To summarize, in 1), we are prioritizing external knowledge about correlations, which are expected to be general quantities beyond the current study. And for 2), we are prioritizing the knowledge in the current study, given that estimates of flipping an outcome are more likely to be reported in context (adjusted).

That said, all of the above is just conjecture. There can be settings where adjusted kappa makes sense for continuous Y/T and vice-versa. In the current code, it is also a bit awkward that kappa_t/kappa_y assume a different meaning (unadjusted/adjusted) based on the kind of variable (continuous/discrete).

Perhaps the best way is to provide the user with a choice. We can consider adding a parameter adjusted={True, False, "default"} that can provide the maximum flexibility. What do you think?

The literature on this topic isn't conclusive. There are many metrics /formulations of the confounding strength that have been proposed. Here's a good reference that summarizes some of the early work in this area that dealt with binary treatments (see Section 3): https://www.econstor.eu/bitstream/10419/234287/1/dp2029.pdf To provide some examples (by no way exhaustive), these two are recent papers on the topic:

1. E-value that uses adjusted effect
2. Robustness value for linear regression.

[james-belmonte]

Hello thanks @amit-sharma so much for the thoughtful response, I appreciate it and will review the links you sent.

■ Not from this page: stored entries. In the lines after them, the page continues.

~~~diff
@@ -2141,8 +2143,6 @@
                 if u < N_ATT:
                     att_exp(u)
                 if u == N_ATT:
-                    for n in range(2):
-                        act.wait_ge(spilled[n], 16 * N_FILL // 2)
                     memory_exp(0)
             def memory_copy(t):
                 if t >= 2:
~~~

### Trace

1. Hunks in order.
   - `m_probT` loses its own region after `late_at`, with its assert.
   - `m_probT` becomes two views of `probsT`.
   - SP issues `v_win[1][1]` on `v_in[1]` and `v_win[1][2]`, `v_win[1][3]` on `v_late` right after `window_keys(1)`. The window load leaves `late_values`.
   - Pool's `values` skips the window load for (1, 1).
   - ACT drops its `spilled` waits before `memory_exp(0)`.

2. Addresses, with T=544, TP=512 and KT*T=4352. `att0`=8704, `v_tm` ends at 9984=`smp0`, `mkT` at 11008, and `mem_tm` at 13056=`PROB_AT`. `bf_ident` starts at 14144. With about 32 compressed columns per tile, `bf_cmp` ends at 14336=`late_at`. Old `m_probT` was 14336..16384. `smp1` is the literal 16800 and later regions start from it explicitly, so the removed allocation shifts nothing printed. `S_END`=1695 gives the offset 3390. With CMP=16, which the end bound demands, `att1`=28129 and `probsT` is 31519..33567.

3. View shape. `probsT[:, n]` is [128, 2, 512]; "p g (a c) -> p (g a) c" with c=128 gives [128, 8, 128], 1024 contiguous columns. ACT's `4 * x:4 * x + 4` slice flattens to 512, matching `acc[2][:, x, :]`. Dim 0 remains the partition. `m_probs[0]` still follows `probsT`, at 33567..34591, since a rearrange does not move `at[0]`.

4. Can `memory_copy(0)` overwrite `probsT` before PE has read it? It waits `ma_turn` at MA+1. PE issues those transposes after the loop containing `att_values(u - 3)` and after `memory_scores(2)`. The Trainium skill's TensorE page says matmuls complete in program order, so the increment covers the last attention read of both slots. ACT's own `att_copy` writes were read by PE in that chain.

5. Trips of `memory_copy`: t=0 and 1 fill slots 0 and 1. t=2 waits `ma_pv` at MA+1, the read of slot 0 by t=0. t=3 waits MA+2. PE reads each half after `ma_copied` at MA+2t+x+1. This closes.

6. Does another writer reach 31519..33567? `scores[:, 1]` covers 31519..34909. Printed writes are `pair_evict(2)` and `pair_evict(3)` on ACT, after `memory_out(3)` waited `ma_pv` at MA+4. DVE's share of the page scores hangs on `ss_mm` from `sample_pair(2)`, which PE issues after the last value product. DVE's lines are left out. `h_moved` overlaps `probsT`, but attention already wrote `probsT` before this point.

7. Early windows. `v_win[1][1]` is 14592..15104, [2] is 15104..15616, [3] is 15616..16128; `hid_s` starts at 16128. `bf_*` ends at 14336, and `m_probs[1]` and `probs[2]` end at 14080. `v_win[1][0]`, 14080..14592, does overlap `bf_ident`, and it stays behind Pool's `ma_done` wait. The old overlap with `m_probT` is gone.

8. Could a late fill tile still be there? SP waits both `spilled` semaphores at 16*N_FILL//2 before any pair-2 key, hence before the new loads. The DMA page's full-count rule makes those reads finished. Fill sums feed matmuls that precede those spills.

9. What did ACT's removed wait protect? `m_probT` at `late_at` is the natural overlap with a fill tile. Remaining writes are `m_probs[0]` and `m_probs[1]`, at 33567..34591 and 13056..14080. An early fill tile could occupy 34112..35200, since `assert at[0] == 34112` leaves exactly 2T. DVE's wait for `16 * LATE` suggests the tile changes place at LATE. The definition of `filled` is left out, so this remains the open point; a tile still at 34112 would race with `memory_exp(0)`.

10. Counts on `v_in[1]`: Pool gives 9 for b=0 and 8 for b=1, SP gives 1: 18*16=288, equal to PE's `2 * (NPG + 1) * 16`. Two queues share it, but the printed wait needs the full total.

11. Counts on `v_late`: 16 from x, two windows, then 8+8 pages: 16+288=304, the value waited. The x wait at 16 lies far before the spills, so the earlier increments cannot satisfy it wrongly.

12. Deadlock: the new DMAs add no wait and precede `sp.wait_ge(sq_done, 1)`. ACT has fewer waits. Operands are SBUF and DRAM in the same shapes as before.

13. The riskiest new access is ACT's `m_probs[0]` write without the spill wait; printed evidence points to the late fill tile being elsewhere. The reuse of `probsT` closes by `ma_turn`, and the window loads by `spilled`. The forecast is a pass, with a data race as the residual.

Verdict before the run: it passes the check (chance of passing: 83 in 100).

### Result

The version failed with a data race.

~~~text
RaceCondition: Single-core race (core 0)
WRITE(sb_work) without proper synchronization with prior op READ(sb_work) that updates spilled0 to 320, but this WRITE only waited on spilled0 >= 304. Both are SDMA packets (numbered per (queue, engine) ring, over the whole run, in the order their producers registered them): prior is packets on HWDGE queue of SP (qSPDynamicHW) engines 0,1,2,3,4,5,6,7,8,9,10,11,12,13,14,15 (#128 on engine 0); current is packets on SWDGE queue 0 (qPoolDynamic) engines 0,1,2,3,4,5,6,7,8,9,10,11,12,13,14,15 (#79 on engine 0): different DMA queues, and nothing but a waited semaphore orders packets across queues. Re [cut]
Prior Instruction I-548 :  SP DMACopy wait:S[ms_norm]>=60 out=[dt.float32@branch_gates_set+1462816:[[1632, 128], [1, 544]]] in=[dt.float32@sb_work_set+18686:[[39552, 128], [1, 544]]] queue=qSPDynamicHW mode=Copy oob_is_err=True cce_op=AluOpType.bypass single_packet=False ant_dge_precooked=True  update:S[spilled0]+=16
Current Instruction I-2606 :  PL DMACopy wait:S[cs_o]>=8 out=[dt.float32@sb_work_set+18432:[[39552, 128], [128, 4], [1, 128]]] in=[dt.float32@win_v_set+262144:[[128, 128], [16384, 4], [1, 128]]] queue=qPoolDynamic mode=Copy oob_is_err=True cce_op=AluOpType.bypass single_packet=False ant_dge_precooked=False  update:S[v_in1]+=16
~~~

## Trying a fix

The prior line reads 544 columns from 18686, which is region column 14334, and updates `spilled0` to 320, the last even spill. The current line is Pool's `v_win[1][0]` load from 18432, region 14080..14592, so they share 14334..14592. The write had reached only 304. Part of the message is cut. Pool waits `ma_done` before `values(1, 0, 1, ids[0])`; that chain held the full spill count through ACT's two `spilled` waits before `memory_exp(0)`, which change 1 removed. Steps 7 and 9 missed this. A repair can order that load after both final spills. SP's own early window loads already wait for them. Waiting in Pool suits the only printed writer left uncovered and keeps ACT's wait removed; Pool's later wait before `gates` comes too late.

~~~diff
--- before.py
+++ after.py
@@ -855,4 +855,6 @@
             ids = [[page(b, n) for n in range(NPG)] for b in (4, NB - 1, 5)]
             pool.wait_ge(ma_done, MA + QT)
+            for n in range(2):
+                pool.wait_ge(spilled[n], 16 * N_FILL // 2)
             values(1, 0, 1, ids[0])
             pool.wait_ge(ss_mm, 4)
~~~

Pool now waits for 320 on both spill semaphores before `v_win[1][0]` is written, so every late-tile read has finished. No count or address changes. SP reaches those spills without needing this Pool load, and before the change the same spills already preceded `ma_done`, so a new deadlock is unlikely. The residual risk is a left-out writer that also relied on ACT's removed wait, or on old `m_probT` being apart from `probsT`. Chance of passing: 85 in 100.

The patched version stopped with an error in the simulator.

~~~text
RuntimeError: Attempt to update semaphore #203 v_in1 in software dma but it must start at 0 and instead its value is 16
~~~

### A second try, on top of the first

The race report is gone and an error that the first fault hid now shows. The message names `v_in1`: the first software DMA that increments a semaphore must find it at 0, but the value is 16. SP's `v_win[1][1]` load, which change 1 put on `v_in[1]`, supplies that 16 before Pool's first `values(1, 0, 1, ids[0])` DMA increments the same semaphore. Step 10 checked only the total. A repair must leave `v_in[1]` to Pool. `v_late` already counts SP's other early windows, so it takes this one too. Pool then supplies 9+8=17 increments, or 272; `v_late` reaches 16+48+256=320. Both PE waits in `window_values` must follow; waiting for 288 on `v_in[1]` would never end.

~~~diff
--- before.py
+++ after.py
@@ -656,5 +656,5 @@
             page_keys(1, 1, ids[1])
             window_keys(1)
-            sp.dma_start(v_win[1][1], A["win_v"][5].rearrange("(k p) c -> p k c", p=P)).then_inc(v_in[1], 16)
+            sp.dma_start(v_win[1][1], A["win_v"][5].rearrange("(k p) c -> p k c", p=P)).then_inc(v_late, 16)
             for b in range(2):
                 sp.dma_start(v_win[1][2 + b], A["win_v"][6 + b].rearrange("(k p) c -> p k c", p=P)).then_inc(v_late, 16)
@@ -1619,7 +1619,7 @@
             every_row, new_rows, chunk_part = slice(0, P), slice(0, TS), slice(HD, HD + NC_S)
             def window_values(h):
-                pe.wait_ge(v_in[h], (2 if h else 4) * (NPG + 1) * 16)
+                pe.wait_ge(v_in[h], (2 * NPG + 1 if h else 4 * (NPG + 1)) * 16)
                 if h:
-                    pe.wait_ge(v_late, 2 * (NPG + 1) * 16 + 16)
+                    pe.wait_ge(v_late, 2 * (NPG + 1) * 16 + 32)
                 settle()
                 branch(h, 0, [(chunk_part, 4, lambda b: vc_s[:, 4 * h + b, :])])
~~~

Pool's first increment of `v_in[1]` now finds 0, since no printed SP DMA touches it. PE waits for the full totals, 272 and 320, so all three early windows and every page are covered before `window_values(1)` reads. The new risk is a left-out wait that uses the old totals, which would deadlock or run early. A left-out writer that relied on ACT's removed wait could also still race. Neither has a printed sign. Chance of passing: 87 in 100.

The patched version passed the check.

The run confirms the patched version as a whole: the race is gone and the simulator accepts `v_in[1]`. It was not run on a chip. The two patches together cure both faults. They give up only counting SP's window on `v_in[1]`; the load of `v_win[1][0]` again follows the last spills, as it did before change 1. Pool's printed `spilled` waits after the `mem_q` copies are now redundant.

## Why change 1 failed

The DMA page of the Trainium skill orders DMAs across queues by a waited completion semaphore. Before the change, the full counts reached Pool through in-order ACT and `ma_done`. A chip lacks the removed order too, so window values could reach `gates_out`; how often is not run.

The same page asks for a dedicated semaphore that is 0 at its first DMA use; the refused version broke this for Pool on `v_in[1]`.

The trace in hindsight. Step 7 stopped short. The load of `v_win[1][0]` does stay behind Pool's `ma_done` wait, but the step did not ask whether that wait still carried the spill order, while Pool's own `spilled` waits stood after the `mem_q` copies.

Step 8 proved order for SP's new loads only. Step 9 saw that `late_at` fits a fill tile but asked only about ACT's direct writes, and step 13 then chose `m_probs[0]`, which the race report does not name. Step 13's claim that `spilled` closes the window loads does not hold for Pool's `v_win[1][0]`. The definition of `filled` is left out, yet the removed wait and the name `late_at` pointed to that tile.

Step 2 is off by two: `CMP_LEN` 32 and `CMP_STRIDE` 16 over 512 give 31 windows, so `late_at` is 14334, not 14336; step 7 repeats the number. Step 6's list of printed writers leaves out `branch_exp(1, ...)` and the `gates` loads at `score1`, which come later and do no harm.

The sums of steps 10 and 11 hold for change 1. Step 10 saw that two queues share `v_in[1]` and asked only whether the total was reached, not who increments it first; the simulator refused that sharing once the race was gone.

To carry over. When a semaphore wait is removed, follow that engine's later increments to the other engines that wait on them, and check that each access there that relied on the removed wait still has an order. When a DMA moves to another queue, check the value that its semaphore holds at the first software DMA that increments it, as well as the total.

Regarding adding a parameter, I think that could be helpful in terms of interpretability and consistency, especially when discussing the plausibility of specific levels of unobserved confounding with domain experts.

Additionally, I am curious if the default flip threshold of .5 is warranted. Would we we over estimating the confounding effect on a binary variable if we set the threshold to the prevalence? For example, if we have a binary T that only has a value of 1, 15% of the time in our observed data, the PS distribution may be well below .5, and likely centered at .15. Therefore a confounder would have to be extremely strong to flip even 1 observation over .5.

My question is, are we biasing the confounding effect by choosing .5 as the threshold? Or would we be adding bias by using the observed prevalence as the threshold?

[amit-sharma]

Okay, I will work on adding that parameter.

Great question on the default flip threshold. The code assumes an additive error model for generation of T. For example, consider t=[0.1w0 + 0.1w1 + 0.29u + e]>=0.5 where w0, w1 and u are binary; e is random error bounded by 0.1. Then, even though u's effect is stronger than W's effect on T, for data point where W0 or W1 is zero, ignoring u to predict the estimate of T always gives the correct value of T. So for those inputs, u does not affect value of T and its confounding strength on T should be considered zero. The prevalence of T (P(T=1)) is not required for estimating confounding strength, but the question remains on what should be the correct threshold (without knowing the true threshold).

In another generation model (e.g., logistic) that interprets the score as a probability, i.e., P(T=1) = f(0.1w0 + 0.1w1 + 0.29u) , even a small change in probability changes the values of T in the dataset. In that case, the flip probability is |P_u(T=1) - P_u'(T=1)|.

Perhaps we should be taking the max of these two flip probabilities, to simulate the worst case (unless the user specifies which DGP to use: additive with threshold or probabilistic). In theory, most textbooks would assume a probabilistic generation, but in practice, many decisions (actions or treatments) are threshold-based.

[james-belmonte]

This is very helpful. Thank you for explaining that.

One last question:

When kappa is inferred or declared by the user and used to simulate an unobserved confounder, the direction of confounding is not taking into account for a binary variable. The flip is 1-observed value, irrespective of what that observed value may be. So in practice if we want to hypothesize an unobserved confounder that we believe would increase the propensity towards T, the implementation does not seem to accomodate a directional assumption. Am I understanding this incorrectly? Is this by design or just a limitation of the current implementation?